Repeat exactly, please, the lines that begin at the start of the listing and end at the line holding "sp.wait_ge(y_ready, SUPER + 1)".

+--

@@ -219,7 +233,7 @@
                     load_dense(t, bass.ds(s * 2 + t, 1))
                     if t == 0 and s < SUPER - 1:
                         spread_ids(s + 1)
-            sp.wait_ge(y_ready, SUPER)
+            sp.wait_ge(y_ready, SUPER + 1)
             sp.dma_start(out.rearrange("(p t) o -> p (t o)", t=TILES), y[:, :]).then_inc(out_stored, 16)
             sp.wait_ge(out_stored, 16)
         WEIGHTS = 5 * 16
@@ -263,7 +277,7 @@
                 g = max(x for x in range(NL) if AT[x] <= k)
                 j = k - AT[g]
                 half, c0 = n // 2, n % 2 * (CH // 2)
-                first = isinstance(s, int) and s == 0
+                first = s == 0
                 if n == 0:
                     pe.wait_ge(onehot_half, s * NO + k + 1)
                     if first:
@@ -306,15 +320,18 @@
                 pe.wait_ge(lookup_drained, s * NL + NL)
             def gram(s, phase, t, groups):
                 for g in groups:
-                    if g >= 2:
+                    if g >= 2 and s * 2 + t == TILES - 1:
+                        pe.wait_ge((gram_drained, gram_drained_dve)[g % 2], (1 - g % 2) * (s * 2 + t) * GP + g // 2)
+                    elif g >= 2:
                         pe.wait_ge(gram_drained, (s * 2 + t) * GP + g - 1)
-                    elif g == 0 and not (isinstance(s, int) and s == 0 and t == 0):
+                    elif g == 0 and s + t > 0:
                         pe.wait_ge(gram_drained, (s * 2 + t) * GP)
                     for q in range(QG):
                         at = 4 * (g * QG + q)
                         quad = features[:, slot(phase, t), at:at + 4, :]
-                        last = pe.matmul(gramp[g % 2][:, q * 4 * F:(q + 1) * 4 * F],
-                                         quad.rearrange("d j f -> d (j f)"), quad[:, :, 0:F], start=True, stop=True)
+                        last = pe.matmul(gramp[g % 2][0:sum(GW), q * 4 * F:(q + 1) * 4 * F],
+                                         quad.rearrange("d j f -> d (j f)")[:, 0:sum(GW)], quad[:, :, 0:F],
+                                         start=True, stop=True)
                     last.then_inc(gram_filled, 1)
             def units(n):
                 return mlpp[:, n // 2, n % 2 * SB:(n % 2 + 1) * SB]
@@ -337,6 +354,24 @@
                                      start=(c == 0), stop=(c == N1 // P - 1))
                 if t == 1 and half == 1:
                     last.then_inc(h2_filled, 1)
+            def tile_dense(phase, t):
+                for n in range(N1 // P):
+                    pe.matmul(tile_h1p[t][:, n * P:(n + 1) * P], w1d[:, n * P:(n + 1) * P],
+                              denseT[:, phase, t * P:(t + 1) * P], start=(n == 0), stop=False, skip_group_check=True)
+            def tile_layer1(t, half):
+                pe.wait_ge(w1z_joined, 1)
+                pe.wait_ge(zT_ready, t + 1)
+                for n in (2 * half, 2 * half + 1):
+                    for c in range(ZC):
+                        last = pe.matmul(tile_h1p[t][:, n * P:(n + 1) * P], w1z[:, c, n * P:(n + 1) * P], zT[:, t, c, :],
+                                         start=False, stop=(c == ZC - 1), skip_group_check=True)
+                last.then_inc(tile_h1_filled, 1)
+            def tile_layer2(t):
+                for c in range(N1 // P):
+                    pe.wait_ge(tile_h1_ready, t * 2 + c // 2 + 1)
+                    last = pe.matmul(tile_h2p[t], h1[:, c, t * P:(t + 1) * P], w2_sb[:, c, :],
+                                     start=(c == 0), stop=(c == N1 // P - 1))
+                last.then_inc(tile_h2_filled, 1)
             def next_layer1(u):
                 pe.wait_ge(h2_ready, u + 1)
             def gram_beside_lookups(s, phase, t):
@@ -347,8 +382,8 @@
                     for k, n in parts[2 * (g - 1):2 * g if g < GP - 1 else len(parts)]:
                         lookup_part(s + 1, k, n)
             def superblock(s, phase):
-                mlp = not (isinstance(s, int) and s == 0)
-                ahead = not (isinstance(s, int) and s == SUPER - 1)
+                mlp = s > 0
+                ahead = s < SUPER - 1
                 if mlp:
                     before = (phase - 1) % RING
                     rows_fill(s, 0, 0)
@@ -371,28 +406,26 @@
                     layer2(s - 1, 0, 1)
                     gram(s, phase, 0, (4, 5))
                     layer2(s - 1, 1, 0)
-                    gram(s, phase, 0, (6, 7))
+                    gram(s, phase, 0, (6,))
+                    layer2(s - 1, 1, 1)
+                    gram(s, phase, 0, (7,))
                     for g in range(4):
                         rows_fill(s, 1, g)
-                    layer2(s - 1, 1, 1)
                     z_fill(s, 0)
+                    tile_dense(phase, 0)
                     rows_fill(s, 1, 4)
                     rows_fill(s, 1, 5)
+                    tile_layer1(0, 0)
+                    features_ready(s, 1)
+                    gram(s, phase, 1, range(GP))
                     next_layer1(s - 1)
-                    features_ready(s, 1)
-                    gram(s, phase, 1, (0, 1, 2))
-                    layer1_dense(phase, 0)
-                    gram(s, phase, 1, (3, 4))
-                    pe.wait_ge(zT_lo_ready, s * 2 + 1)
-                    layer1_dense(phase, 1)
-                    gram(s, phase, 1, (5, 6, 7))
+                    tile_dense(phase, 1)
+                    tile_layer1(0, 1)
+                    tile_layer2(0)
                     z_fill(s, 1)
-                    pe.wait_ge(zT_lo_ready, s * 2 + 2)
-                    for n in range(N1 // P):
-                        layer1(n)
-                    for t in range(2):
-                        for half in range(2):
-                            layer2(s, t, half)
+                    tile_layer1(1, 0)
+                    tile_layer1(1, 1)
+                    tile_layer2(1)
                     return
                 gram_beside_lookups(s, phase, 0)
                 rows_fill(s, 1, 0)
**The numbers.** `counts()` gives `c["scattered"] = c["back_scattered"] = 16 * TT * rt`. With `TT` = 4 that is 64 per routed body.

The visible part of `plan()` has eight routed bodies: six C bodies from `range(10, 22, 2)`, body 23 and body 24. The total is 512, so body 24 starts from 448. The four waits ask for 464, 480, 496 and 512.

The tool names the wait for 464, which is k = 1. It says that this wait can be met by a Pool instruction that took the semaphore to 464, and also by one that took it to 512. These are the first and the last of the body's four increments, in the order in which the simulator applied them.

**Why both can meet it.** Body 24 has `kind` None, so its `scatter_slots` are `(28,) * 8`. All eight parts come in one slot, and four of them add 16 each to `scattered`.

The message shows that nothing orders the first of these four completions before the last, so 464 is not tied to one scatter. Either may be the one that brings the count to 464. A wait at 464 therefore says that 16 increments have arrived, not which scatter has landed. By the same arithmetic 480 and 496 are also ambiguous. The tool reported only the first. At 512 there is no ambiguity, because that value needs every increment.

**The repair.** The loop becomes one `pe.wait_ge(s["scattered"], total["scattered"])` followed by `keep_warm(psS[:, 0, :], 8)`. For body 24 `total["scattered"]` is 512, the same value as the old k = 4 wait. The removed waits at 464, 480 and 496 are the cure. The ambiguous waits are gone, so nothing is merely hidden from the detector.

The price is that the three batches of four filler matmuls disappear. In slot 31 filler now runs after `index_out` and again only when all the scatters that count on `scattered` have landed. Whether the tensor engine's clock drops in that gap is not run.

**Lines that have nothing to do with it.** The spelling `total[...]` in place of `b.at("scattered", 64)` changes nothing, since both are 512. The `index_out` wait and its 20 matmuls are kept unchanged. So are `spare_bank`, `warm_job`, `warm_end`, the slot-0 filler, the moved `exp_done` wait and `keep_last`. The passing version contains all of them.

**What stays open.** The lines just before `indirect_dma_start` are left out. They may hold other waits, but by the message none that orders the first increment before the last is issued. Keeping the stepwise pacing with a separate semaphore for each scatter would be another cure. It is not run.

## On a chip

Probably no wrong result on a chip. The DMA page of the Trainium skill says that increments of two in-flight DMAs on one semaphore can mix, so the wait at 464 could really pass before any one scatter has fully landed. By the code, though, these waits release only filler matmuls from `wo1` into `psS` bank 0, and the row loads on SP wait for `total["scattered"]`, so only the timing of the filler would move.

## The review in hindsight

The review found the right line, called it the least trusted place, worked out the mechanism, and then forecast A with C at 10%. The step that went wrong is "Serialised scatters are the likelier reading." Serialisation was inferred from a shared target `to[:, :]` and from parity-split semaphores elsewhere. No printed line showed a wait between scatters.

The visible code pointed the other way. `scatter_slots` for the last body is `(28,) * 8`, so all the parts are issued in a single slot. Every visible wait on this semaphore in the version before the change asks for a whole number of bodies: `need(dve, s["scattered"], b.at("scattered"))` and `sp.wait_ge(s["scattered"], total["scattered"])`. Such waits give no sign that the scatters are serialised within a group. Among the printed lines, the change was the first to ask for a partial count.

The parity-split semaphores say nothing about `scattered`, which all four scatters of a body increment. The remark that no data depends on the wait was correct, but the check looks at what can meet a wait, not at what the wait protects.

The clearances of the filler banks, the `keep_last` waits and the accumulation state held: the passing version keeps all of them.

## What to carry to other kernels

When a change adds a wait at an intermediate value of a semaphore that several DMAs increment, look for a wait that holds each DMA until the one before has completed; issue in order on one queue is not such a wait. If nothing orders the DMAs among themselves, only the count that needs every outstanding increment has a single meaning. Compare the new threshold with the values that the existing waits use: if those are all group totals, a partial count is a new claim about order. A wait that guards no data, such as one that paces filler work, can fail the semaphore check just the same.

+--

◆ EXERCISE ANSWER:
@@ -219,7 +233,7 @@
                     load_dense(t, bass.ds(s * 2 + t, 1))
                     if t == 0 and s < SUPER - 1:
                         spread_ids(s + 1)
-            sp.wait_ge(y_ready, SUPER)
+            sp.wait_ge(y_ready, SUPER + 1)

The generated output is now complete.